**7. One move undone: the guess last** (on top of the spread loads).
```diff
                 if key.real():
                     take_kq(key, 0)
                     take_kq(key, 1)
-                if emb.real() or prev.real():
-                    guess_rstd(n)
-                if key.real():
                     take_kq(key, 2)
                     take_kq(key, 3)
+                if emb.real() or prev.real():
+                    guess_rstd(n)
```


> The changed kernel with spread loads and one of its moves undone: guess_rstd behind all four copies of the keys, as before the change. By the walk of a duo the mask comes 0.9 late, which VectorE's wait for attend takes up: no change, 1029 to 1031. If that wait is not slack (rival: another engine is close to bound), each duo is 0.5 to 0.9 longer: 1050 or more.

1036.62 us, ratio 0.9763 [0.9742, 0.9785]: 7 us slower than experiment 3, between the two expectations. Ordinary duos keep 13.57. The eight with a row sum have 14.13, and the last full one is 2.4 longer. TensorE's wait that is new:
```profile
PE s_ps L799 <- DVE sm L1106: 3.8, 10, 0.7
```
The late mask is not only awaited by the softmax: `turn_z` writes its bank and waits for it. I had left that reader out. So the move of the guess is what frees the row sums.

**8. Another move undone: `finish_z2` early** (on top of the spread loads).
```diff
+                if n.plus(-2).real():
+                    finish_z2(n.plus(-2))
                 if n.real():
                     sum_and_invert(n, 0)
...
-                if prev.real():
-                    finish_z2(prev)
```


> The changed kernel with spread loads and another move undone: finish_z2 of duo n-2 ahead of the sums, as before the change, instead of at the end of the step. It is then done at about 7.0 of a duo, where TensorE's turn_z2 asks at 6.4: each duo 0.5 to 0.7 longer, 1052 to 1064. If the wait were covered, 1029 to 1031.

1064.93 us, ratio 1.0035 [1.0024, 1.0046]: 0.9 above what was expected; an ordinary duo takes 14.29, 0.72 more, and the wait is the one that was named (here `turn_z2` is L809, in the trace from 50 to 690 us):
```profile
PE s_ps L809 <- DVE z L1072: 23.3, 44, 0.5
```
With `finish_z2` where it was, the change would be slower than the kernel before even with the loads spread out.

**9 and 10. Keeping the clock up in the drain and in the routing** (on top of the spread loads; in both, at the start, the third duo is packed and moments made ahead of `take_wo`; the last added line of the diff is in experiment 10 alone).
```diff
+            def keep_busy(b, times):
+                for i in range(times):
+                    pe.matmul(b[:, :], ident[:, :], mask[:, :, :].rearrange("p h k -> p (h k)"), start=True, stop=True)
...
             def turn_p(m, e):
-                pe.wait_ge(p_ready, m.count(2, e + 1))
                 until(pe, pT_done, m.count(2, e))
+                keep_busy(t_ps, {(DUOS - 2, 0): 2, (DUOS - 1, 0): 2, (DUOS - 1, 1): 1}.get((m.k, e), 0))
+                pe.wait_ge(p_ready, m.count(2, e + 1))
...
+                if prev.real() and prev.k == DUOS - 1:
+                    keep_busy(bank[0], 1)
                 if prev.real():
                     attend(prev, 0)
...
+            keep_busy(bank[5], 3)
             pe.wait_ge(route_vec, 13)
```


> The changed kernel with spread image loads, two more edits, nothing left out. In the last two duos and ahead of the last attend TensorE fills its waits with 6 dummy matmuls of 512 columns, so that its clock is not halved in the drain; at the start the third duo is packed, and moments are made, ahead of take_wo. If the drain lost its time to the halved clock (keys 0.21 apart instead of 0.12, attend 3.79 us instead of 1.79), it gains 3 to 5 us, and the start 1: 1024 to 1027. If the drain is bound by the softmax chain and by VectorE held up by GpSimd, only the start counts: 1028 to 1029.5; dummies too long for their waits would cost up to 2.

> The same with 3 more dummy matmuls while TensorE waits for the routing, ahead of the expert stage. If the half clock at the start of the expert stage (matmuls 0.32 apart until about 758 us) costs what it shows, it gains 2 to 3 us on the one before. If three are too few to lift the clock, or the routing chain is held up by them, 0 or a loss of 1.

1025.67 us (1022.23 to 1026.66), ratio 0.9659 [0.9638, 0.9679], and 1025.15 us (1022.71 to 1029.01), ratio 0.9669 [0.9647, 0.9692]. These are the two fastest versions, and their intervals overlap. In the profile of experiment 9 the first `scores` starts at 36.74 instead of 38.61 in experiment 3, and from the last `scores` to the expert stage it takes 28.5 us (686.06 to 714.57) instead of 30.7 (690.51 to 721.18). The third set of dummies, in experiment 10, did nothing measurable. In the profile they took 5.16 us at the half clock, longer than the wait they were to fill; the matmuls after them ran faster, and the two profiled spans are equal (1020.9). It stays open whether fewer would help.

☆ ☆ ☆ ☆

## What you should do
Whenever a line above includes the string "only", copy it.

## Result of the exercise
The late mask is not only awaited by the softmax: `turn_z` writes its bank and waits for it. I had left that reader out. So the move of the guess is what frees the row sums.
> The changed kernel with spread image loads, two more edits, nothing left out. In the last two duos and ahead of the last attend TensorE fills its waits with 6 dummy matmuls of 512 columns, so that its clock is not halved in the drain; at the start the third duo is packed, and moments are made, ahead of take_wo. If the drain lost its time to the halved clock (keys 0.21 apart instead of 0.12, attend 3.79 us instead of 1.79), it gains 3 to 5 us, and the start 1: 1024 to 1027. If the drain is bound by the softmax chain and by VectorE held up by GpSimd, only the start counts: 1028 to 1029.5; dummies too long for their waits would cost up to 2.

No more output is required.